**Goal of the exercise**
Report every line in the records below that holds the word "gathers".

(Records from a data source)
═══

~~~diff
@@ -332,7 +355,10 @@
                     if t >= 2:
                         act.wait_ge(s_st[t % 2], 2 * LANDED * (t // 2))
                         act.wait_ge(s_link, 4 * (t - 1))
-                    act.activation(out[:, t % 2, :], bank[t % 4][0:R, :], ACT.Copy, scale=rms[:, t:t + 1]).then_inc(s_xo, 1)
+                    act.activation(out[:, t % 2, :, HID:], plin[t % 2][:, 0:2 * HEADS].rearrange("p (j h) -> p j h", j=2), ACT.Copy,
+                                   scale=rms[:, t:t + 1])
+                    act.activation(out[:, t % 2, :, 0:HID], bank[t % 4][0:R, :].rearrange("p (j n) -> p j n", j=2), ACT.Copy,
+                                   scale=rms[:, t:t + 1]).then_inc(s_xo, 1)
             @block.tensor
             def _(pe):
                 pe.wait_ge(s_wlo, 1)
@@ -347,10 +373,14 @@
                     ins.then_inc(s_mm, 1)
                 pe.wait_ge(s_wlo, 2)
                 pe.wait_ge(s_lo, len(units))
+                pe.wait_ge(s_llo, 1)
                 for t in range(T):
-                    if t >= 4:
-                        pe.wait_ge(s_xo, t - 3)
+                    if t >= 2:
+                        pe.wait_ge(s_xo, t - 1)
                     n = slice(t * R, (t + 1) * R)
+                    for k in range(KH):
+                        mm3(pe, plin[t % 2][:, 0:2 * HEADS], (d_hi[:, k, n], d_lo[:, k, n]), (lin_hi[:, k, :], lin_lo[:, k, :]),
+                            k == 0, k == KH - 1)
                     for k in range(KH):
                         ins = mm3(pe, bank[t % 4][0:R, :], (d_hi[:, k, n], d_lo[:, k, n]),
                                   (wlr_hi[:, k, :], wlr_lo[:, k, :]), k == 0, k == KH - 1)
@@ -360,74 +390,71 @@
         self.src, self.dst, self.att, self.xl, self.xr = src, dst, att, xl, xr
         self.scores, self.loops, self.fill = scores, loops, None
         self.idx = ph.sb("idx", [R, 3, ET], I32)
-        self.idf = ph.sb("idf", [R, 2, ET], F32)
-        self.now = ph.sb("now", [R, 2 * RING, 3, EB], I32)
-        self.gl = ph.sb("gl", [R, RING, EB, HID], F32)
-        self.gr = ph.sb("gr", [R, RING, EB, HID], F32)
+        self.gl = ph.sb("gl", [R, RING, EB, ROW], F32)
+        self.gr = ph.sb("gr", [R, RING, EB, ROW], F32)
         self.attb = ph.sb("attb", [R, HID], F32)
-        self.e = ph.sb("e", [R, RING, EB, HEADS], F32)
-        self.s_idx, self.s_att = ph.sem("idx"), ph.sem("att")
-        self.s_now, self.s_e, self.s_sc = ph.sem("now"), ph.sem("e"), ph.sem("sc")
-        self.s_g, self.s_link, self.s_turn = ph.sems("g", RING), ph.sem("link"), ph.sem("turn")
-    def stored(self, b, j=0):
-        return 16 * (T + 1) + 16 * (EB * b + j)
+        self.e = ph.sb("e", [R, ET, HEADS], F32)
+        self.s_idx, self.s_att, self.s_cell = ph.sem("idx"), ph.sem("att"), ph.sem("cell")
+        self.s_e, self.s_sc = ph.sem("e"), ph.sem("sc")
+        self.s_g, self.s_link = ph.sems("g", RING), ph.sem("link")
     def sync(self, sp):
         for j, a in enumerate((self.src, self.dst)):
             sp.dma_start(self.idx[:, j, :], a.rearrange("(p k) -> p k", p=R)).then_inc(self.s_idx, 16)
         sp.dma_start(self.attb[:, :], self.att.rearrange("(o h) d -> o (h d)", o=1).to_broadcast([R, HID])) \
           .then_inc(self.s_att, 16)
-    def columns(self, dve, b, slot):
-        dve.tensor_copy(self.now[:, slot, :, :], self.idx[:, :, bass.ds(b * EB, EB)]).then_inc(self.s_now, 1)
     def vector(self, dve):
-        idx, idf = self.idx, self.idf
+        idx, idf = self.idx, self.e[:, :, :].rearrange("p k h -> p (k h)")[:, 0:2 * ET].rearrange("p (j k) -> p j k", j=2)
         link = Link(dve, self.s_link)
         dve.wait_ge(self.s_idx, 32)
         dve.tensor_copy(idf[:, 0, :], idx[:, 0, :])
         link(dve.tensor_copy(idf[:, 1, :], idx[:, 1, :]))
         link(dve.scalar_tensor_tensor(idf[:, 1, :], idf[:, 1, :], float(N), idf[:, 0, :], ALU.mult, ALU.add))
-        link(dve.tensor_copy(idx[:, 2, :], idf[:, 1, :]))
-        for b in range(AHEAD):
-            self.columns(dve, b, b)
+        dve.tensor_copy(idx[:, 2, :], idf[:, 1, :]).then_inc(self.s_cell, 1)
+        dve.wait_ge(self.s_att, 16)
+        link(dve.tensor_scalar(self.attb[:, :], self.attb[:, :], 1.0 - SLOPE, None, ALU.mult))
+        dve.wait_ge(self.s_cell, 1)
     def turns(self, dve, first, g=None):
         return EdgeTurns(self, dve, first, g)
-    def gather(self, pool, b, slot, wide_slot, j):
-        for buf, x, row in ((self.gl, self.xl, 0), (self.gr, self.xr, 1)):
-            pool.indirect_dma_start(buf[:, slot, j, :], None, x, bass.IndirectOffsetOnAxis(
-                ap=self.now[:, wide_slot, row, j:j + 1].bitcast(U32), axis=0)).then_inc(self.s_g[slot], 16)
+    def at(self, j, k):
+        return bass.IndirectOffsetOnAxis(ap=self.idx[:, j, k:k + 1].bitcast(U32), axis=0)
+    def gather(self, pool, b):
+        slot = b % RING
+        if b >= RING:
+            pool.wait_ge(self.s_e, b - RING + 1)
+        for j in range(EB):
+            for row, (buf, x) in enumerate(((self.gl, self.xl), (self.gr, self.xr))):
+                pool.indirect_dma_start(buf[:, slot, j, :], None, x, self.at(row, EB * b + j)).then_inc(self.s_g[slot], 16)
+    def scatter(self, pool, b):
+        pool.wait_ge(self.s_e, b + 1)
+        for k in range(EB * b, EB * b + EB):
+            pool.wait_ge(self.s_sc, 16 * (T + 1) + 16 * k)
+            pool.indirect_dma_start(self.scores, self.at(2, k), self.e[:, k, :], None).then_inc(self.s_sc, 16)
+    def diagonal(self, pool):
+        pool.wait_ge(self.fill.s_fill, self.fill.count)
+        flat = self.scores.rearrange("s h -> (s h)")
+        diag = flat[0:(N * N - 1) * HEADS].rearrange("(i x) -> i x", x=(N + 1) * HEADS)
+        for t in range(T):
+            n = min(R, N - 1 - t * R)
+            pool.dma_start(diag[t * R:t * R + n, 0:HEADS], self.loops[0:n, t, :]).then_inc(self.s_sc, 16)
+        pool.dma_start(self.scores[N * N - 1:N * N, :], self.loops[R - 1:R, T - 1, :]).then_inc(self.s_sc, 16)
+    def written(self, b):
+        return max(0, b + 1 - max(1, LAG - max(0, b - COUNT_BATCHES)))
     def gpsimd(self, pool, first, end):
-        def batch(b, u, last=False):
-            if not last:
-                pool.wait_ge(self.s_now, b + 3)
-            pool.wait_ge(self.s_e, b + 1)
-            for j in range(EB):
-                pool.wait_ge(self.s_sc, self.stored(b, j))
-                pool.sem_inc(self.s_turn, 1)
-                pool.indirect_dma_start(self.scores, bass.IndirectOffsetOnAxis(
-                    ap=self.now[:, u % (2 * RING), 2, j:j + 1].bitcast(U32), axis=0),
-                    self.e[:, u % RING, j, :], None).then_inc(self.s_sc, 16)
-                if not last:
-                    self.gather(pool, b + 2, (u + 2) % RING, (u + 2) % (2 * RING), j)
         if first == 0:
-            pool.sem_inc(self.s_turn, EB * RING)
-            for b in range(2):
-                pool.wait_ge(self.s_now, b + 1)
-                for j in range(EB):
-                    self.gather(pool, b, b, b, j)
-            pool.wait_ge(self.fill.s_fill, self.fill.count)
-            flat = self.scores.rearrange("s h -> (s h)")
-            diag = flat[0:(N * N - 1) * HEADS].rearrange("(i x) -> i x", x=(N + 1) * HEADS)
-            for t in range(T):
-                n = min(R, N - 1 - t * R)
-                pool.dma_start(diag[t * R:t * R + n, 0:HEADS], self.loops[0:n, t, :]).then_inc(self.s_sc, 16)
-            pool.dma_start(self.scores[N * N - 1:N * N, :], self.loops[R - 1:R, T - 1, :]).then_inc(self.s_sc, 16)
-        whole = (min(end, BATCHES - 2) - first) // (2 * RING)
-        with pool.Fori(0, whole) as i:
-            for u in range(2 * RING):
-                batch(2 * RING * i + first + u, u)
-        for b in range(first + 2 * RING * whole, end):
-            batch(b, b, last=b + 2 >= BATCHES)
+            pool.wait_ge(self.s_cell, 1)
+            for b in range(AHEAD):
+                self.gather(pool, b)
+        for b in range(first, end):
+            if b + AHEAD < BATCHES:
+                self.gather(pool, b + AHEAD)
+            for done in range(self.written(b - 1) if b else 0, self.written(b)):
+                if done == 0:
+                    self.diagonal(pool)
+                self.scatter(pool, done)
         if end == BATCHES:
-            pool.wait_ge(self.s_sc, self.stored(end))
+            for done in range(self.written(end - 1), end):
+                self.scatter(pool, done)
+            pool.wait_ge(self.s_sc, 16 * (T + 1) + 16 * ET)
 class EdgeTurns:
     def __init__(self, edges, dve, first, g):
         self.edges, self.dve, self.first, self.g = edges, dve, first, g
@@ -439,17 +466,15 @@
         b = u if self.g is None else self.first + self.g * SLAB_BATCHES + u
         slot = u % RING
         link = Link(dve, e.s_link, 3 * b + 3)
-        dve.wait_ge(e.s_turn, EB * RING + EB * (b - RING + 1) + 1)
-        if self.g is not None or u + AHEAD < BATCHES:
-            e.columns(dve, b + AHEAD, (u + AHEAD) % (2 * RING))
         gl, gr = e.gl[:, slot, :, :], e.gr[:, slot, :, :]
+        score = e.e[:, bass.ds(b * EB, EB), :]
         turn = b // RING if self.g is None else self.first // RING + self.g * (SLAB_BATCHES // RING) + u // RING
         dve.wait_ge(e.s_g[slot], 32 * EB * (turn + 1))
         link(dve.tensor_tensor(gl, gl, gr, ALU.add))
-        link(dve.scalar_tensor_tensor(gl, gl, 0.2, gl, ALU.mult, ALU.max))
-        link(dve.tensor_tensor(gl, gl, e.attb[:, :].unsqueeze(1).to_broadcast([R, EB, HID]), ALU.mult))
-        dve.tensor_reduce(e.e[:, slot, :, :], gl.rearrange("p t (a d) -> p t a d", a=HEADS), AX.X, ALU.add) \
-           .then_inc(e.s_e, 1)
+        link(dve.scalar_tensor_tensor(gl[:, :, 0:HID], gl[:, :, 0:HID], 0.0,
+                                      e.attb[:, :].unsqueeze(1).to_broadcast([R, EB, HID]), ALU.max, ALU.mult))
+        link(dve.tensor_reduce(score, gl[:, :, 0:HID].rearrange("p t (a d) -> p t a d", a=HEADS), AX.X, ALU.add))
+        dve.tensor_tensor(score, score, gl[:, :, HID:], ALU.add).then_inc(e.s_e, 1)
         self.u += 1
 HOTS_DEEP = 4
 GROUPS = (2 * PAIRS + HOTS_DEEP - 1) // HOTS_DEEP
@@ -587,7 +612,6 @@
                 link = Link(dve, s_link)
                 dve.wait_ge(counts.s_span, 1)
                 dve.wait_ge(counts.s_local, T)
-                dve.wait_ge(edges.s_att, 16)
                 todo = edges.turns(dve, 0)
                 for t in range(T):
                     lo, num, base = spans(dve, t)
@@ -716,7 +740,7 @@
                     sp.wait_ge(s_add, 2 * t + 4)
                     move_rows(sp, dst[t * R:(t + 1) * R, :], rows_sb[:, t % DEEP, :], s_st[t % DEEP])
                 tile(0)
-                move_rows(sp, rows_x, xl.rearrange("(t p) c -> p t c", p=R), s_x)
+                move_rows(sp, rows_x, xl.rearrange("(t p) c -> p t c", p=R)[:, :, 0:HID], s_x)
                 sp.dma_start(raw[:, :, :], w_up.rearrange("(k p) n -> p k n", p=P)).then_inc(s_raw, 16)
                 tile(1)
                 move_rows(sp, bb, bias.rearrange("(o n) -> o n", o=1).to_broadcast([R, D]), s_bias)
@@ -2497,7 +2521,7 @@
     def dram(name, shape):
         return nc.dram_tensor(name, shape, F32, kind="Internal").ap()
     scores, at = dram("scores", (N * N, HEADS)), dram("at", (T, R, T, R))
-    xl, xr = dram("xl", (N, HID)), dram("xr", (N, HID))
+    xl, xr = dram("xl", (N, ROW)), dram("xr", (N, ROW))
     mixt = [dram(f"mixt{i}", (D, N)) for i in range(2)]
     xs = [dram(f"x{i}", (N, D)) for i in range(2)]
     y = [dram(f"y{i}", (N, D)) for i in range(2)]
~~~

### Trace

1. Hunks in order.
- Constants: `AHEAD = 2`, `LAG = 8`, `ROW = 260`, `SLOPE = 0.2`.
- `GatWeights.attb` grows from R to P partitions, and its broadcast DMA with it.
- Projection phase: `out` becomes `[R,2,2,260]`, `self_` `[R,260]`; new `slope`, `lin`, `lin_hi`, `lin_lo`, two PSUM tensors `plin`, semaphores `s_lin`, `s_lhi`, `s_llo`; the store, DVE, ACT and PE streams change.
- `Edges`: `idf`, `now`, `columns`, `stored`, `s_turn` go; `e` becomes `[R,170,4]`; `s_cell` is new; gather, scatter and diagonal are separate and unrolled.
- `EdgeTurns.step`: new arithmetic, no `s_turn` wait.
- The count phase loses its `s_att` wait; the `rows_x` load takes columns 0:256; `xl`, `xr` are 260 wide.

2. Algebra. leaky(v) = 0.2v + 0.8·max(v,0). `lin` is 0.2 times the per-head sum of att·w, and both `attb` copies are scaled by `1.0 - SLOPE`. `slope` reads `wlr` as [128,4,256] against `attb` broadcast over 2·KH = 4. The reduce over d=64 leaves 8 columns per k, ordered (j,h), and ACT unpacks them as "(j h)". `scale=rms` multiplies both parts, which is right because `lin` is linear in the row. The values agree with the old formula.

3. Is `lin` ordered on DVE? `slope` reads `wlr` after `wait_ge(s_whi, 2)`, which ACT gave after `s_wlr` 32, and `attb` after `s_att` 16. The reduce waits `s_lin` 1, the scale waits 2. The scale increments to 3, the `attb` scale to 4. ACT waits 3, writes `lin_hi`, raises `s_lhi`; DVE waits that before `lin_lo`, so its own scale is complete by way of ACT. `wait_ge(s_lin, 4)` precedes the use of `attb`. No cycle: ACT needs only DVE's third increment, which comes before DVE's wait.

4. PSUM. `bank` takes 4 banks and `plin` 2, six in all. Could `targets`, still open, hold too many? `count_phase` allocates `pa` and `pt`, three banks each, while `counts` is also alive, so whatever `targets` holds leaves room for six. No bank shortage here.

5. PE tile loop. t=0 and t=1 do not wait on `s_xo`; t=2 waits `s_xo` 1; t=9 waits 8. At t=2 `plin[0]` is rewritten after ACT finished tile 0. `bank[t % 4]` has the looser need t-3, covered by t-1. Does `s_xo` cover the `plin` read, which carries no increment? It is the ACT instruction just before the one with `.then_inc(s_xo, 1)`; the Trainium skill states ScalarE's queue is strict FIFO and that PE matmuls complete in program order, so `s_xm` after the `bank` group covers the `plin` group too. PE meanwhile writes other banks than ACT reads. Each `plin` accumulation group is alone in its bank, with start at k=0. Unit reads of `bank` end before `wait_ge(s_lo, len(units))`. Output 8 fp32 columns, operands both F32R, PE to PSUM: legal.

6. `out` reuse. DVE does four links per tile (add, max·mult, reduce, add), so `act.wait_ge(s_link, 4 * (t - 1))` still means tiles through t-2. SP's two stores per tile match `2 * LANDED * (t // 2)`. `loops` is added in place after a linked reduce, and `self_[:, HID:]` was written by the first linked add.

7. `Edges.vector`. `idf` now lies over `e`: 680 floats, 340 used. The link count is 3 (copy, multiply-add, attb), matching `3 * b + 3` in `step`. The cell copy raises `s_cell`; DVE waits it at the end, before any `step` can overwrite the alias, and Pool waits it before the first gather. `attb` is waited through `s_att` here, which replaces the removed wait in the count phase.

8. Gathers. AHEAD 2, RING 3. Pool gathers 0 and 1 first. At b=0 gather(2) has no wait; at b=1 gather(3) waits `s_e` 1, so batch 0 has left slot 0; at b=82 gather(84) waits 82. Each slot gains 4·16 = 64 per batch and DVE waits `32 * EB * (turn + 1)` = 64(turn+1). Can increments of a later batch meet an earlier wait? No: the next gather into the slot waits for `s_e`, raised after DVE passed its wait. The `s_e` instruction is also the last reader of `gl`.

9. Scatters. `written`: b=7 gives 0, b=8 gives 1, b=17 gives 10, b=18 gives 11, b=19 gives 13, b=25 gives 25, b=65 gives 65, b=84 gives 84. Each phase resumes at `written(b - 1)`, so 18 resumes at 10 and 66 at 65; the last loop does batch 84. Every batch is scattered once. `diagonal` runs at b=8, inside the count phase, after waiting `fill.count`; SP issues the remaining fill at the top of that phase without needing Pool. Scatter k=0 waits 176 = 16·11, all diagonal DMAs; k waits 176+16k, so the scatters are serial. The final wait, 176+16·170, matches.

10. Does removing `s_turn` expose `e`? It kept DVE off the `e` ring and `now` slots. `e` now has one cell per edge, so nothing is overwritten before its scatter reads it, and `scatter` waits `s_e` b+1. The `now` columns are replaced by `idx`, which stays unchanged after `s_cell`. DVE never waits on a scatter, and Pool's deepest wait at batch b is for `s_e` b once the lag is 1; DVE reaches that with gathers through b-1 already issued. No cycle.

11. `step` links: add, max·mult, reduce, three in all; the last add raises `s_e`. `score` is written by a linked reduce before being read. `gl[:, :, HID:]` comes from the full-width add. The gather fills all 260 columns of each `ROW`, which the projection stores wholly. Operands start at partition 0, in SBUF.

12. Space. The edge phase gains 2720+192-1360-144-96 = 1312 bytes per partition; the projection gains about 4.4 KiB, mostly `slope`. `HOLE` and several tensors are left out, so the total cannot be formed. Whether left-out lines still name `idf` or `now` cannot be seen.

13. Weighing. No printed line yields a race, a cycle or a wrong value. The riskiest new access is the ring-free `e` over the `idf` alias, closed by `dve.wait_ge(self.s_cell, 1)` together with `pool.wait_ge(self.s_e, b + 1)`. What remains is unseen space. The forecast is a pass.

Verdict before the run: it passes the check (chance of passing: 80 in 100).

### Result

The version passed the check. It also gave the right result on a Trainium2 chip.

═══

**Task result**
8. Gathers. AHEAD 2, RING 3. Pool gathers 0 and 1 first. At b=0 gather(2) has no wait; at b=1 gather(3) waits `s_e` 1, so batch 0 has left slot 0; at b=82 gather(84) waits 82. Each slot gains 4·16 = 64 per batch and DVE waits `32 * EB * (turn + 1)` = 64(turn+1). Can increments of a later batch meet an earlier wait? No: the next gather into the slot waits for `s_e`, raised after DVE passed its wait. The `s_e` instruction is also the last reader of `gl`.
10. Does removing `s_turn` expose `e`? It kept DVE off the `e` ring and `now` slots. `e` now has one cell per edge, so nothing is overwritten before its scatter reads it, and `scatter` waits `s_e` b+1. The `now` columns are replaced by `idx`, which stays unchanged after `s_cell`. DVE never waits on a scatter, and Pool's deepest wait at batch b is for `s_e` b once the lag is 1; DVE reaches that with gathers through b-1 already issued. No cycle.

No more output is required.